Search code examples
nlpbert-language-modelhuggingface-transformershuggingface-tokenizers

BERT - Is that needed to add new tokens to be trained in a domain specific environment?


My question here is no how to add new tokens, or how to train using a domain-specific corpus, I'm already doing that.

The thing is, am I supposed to add the domain-specific tokens before the MLM training, or I just let Bert figure out the context? If I choose to not include the tokens, am I going to get a poor task-specific model like NER?
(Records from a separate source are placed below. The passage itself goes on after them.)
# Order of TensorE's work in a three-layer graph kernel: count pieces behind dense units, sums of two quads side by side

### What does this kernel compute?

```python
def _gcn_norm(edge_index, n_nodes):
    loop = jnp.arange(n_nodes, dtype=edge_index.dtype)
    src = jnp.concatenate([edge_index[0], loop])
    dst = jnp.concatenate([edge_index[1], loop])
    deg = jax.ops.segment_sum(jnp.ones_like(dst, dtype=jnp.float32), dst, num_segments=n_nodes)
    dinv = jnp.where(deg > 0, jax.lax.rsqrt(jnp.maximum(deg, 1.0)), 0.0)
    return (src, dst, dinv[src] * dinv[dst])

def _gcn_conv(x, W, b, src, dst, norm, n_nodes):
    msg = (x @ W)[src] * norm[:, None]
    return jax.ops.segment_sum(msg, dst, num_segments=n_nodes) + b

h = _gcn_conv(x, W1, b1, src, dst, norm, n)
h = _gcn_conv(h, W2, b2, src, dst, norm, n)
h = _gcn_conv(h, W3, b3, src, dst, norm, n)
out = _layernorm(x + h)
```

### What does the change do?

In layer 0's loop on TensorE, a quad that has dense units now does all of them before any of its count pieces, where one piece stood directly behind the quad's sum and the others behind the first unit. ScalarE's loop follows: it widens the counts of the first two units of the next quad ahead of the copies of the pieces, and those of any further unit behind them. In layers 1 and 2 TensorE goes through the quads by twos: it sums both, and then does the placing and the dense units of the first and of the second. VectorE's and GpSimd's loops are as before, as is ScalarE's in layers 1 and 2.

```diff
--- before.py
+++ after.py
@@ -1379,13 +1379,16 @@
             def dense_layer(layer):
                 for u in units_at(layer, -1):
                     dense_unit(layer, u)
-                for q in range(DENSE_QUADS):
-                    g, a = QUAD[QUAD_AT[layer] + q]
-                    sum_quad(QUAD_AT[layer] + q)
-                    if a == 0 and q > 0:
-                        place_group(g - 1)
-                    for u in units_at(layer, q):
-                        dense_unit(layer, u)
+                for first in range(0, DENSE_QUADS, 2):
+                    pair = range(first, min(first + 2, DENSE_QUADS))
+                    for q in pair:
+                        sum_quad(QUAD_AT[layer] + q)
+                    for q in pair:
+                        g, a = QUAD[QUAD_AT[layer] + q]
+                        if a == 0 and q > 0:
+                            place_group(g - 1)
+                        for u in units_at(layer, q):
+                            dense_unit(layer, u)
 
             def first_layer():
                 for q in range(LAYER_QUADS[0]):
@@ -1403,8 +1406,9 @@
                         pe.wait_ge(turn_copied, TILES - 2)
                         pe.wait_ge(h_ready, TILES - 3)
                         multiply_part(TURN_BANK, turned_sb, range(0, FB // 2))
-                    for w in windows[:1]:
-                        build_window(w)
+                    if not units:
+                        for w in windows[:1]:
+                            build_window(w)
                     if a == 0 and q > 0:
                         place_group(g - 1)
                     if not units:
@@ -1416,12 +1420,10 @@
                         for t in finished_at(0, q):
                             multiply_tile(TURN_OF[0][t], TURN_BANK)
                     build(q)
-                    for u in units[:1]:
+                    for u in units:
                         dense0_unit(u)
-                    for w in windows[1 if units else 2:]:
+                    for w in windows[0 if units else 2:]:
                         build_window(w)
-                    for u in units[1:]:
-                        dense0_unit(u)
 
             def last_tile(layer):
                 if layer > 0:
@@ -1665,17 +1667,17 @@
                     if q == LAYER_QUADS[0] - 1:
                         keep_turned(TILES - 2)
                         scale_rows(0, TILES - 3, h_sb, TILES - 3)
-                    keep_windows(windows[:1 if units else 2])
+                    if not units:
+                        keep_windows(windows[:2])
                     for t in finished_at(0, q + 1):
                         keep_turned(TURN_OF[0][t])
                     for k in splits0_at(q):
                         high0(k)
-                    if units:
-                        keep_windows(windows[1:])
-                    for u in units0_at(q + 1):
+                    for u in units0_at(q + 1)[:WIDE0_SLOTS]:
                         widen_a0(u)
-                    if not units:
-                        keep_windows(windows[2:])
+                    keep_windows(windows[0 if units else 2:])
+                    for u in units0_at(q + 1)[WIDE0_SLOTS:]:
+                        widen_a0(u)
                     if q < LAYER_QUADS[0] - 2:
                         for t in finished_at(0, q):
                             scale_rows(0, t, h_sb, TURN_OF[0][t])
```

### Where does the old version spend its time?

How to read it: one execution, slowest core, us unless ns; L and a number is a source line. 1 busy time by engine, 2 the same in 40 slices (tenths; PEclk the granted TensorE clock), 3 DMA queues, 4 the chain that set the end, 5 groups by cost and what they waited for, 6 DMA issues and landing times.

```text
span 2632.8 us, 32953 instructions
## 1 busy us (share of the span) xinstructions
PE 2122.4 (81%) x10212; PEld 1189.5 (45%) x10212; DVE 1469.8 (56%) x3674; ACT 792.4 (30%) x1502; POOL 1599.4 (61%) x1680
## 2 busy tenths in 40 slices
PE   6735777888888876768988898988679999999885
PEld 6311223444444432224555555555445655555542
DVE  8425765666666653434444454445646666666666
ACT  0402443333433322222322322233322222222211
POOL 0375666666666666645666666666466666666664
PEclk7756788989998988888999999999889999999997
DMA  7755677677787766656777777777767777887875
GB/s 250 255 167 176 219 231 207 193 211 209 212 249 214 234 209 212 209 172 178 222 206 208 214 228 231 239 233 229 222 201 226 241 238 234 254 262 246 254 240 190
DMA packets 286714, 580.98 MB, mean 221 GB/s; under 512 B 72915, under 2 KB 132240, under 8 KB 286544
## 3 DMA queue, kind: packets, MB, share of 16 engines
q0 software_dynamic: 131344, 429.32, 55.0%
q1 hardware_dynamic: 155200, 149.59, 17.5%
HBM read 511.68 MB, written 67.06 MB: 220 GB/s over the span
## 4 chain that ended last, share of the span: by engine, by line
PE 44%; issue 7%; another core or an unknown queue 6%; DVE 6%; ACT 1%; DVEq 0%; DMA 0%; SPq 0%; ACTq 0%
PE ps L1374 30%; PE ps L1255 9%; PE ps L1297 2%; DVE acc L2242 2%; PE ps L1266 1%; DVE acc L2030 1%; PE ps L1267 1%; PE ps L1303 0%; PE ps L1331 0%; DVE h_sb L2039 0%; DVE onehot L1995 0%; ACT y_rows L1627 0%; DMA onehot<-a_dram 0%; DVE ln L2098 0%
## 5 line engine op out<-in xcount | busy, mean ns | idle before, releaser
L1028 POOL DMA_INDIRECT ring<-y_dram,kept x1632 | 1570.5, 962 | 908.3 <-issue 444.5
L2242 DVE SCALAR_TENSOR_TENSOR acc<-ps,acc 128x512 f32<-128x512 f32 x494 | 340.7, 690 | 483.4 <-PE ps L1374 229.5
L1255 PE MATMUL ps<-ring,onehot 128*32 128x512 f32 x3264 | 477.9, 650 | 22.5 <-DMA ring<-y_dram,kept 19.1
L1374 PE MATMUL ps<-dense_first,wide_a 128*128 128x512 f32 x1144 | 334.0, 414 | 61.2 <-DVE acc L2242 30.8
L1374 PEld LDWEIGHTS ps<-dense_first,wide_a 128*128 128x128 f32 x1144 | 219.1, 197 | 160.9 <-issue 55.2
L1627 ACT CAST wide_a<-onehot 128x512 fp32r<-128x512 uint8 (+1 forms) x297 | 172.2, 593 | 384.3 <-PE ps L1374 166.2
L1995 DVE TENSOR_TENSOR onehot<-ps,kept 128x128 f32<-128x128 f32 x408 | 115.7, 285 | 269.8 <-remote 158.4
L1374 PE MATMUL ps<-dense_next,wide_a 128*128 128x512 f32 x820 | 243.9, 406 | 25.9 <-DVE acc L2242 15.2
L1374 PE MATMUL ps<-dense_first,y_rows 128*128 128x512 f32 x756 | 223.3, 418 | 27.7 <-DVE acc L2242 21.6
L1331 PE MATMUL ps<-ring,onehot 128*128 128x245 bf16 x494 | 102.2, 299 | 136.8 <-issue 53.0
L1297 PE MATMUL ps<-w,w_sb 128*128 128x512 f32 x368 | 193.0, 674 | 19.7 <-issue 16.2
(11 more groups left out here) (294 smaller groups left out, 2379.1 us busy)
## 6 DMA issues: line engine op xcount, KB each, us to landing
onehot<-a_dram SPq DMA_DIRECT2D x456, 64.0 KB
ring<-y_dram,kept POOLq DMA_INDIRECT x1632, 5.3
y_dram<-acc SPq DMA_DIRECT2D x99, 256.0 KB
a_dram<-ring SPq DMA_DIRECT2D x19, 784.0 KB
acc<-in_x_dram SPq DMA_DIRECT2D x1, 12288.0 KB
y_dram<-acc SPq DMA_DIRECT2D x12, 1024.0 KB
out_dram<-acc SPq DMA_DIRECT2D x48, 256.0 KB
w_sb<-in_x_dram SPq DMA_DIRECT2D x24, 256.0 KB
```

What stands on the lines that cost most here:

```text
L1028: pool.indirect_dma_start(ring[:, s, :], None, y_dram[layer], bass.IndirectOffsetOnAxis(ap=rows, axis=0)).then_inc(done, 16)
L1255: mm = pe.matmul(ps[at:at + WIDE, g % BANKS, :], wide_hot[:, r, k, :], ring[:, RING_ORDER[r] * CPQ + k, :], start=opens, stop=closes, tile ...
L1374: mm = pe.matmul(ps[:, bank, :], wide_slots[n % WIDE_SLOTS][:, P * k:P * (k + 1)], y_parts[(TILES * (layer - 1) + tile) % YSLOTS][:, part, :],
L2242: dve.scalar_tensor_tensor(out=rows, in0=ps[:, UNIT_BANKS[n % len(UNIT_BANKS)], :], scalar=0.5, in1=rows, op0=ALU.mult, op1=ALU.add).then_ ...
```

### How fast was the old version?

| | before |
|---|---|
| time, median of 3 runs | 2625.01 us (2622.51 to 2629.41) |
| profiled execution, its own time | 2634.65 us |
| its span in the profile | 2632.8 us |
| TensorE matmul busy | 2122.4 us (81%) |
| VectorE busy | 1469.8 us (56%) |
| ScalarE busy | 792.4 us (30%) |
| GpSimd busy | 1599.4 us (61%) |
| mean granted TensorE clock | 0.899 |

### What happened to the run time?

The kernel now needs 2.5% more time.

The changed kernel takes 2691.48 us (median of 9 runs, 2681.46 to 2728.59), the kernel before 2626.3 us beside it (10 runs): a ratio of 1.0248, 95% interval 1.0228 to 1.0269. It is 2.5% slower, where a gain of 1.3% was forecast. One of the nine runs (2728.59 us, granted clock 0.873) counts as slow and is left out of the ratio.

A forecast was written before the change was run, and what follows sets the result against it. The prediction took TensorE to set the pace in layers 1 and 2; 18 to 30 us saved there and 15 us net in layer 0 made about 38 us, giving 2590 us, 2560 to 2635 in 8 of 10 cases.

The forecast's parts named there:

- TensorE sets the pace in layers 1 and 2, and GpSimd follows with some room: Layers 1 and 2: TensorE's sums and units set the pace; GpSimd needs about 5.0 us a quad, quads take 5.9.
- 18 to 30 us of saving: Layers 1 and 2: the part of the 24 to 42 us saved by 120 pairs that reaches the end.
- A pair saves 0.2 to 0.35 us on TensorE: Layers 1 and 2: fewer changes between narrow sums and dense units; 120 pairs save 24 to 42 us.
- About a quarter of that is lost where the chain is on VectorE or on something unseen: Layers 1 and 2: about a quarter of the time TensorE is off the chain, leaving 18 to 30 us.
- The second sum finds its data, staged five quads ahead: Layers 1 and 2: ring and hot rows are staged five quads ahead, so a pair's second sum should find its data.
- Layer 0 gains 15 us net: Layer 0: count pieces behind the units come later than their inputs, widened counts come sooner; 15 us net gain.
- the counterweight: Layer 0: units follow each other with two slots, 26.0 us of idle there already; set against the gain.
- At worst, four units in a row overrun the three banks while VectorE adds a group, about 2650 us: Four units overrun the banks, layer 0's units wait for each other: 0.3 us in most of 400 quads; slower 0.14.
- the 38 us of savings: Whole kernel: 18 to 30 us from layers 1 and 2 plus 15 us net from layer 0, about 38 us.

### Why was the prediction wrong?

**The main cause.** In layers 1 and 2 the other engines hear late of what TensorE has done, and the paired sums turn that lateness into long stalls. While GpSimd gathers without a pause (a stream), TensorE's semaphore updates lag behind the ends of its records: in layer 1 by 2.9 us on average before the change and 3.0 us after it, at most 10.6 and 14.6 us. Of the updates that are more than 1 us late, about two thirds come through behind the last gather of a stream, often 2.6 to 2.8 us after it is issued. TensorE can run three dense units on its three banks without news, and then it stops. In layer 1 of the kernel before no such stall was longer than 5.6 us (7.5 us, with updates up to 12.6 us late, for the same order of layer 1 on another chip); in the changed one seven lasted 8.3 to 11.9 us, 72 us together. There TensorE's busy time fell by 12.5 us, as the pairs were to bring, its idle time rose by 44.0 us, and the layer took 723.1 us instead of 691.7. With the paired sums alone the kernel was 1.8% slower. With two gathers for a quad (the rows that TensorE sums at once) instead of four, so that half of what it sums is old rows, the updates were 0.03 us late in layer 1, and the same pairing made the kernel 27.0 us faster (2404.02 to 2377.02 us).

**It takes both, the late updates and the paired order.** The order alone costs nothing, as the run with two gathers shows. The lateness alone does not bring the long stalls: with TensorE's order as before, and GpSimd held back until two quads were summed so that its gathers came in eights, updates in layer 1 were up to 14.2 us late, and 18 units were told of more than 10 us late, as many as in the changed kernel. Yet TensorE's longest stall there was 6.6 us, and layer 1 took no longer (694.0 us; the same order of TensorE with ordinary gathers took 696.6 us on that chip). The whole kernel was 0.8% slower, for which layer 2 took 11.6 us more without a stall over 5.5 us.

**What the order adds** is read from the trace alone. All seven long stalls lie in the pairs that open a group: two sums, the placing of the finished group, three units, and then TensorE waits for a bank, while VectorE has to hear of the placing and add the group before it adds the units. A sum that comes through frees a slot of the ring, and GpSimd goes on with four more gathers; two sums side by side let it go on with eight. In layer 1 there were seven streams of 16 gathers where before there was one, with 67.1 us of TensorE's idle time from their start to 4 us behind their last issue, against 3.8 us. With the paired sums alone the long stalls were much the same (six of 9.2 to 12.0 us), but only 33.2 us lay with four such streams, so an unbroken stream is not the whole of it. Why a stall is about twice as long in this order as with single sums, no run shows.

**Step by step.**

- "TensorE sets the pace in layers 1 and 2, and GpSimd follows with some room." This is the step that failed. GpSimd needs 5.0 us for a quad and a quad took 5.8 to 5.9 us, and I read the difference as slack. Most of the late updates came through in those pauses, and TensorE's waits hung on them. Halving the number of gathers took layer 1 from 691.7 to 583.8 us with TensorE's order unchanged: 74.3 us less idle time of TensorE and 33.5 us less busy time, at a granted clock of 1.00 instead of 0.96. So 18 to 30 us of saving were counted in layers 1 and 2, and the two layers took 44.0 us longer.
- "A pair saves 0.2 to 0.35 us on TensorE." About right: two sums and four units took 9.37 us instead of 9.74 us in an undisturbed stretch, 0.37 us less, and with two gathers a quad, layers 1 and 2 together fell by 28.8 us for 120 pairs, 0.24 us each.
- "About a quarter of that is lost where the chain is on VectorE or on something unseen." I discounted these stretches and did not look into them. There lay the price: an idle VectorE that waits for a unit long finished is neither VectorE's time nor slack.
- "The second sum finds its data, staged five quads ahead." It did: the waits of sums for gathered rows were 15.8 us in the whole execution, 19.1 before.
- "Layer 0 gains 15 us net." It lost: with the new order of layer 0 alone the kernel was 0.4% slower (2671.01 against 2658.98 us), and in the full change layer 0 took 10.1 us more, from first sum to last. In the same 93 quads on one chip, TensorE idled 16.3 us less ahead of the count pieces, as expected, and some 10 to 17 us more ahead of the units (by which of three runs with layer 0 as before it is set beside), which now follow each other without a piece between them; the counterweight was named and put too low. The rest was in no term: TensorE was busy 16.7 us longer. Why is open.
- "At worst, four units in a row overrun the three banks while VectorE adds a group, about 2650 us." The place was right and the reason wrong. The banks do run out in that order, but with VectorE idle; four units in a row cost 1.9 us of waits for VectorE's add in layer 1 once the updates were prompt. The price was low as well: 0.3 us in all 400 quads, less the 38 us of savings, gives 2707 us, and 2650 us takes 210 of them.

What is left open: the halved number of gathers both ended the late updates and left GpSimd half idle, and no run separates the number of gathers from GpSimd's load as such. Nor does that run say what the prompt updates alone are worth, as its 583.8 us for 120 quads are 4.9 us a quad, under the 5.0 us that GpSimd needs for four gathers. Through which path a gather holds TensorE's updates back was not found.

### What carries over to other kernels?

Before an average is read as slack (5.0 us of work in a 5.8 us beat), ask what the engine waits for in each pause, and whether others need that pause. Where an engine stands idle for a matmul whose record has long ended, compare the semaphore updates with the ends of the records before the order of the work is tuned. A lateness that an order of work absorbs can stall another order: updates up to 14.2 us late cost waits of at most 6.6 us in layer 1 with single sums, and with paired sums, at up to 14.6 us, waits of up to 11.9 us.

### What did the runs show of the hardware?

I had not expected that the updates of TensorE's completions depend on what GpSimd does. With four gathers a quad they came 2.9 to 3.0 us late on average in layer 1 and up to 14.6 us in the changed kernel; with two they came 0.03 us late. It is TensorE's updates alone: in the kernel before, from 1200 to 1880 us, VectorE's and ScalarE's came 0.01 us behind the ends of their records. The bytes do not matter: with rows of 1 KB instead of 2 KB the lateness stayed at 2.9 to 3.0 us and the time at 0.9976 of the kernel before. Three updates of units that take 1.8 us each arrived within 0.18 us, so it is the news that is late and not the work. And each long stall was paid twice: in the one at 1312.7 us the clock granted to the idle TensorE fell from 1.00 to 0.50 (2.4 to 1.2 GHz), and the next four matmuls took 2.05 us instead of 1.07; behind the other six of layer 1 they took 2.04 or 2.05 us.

To give you more background of my situation, I'm training a Bert model on medical text using Portuguese language, so, deceased names, drug names, and other stuff are present in my corpus, but I'm not sure I have to add those tokens before the training.

I saw this one: Using Pretrained BERT model to add additional words that are not recognized by the model

But the doubts remain, as other sources say otherwise.

Thanks in advance.


Solution

  • Yes, you have to add them to the models vocabulary.

    tokenizer = BertTokenizer.from_pretrained(model_name)
    tokenizer.add_tokens(['new', 'rdemorais', 'blabla'])
    model = Bert.from_pretrained(model_name, return_dict=False)
         
    model.resize_token_embeddings(len(tokenizer))
    

    The last line is important and needed since you change the numbers of tokens in the model's vocabulary, you also need to update the model correspondingly.